Time and Space Considerations
Suppliers should only rent premises of a size and for a time that
is reasonable and necessary for a commercially reasonable business
purpose of the supplier. Rental of space that is in excess of
suppliers' needs creates a presumption that the payments may be a
pretext for giving money to physicians for their referrals. Examples of
suspect arrangements include:
Rental amounts for space that is unnecessary or not used.
For instance, a CORF requires one examination room and rents physician
office space one afternoon a week when the physician is not in the
office. The CORF calculates its rental payment on the square footage
for the entire office, since it is the only occupant during that time,
even though the CORF only needs one examination room;
Rental amounts for time when the rented space is not in
use by the supplier. For example, an ultrasound supplier has enough
business to support the use of one examination room for four hours each
week, but rents the space for an amount equivalent to eight hours per
week;
Non-exclusive occupancy of the rented portion of space.
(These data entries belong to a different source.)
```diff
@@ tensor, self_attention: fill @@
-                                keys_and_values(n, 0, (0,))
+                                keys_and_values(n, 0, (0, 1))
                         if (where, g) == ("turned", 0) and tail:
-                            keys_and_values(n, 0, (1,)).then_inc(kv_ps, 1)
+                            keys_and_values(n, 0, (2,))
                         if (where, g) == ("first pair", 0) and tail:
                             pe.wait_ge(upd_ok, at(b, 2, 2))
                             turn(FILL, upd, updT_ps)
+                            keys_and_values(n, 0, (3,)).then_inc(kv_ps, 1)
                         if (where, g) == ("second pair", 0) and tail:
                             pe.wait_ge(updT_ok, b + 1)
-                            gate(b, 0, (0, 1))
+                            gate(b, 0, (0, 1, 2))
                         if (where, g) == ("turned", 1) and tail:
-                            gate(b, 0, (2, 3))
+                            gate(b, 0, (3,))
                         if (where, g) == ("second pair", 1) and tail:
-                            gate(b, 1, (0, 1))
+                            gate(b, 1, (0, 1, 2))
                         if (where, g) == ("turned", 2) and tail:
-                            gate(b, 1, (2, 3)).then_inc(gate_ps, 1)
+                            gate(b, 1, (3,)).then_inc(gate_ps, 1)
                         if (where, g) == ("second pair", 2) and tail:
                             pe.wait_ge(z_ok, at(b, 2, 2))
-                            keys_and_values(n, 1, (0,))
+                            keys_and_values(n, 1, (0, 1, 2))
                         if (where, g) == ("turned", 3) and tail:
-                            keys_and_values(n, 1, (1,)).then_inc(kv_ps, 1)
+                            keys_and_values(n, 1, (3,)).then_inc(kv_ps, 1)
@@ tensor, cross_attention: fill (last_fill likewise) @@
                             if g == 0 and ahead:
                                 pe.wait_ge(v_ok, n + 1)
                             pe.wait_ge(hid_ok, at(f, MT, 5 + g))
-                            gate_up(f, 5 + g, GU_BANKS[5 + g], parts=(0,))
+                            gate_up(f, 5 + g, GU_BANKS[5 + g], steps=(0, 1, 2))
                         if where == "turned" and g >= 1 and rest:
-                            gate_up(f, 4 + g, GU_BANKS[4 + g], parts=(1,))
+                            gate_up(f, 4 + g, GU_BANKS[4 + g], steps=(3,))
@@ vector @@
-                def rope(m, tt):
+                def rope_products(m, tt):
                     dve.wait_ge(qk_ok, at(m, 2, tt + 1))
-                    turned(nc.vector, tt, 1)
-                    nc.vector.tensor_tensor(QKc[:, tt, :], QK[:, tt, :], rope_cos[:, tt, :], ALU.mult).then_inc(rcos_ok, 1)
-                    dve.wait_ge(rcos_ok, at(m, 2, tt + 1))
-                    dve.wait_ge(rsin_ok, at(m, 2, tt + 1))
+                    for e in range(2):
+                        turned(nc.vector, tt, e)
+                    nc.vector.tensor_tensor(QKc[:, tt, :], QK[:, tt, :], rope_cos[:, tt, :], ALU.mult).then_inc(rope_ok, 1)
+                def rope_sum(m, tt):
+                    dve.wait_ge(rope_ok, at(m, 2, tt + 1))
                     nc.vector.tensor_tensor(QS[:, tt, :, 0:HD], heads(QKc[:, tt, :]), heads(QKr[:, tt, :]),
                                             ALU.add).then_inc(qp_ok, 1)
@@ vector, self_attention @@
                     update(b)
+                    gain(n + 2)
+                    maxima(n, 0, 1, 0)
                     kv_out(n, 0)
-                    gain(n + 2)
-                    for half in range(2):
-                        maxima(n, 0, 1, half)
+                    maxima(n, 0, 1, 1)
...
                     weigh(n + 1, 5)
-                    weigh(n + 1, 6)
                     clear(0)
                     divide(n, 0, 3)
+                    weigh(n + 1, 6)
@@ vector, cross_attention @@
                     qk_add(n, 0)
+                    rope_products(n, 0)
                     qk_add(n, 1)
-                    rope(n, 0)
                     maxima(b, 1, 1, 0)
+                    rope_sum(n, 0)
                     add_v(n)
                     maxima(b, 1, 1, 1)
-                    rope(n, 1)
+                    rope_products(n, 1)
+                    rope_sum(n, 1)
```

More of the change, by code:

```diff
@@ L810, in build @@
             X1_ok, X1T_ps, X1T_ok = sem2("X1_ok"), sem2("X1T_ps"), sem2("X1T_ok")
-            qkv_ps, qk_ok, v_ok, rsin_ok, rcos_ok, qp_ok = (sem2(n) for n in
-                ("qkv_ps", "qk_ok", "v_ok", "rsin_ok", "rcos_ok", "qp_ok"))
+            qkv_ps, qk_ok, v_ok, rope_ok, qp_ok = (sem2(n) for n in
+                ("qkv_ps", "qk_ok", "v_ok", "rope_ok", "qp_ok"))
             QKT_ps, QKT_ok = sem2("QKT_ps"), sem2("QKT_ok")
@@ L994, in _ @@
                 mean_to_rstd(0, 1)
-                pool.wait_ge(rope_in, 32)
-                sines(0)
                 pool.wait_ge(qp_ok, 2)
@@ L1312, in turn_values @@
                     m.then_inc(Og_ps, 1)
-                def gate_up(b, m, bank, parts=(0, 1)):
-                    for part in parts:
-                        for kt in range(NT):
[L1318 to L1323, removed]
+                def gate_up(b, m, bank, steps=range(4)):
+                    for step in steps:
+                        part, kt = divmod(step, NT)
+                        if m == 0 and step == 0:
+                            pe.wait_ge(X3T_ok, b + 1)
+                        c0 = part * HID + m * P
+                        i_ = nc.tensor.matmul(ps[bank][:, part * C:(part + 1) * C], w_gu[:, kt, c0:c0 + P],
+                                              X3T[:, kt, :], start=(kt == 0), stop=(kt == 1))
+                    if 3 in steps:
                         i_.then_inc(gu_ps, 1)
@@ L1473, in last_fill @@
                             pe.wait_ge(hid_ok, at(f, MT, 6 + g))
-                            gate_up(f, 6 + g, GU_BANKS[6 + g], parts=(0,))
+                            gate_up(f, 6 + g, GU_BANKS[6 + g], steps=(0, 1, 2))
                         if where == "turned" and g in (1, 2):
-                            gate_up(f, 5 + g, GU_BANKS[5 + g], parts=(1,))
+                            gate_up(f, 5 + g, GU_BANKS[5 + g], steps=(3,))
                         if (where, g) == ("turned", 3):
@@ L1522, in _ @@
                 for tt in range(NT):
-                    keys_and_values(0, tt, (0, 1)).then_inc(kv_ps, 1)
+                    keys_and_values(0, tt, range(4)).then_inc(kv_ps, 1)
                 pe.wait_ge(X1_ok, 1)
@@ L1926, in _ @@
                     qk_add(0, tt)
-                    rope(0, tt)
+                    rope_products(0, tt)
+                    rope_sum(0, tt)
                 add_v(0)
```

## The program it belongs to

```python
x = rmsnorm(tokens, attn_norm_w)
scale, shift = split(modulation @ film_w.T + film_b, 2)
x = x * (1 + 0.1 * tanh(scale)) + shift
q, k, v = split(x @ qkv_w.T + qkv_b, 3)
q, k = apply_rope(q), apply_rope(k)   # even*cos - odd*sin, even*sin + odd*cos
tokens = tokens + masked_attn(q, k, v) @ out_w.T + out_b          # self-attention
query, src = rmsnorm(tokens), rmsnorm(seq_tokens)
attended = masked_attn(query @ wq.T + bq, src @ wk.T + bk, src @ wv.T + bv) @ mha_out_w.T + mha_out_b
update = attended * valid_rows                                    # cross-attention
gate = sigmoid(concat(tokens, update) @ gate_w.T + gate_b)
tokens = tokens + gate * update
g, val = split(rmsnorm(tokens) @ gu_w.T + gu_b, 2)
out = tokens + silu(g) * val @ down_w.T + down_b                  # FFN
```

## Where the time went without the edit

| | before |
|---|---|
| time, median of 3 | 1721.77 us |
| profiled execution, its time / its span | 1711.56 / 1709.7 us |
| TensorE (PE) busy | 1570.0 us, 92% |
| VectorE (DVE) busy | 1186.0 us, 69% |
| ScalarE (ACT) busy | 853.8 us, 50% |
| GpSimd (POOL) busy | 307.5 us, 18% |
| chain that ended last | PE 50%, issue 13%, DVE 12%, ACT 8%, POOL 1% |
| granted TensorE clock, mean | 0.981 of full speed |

For example, a physical therapist does not rent space in a physician's
office, but rather moves from examination room to examination room
treating patients after they have been seen by the physician. Since no
particular space is rented, we will closely scrutinize the proration of
time and space used to calculate the therapist's ``rent.''.
In addition, rental amount calculations should prorate rent based
on the amount of space and duration of time the premises are used. The
basis for any proration should be documented and updated as necessary.
Depending on the circumstances, the supplier's rent can consist of
three components: (1) Exclusive office space; (2) interior office
common space; and (3) building common space.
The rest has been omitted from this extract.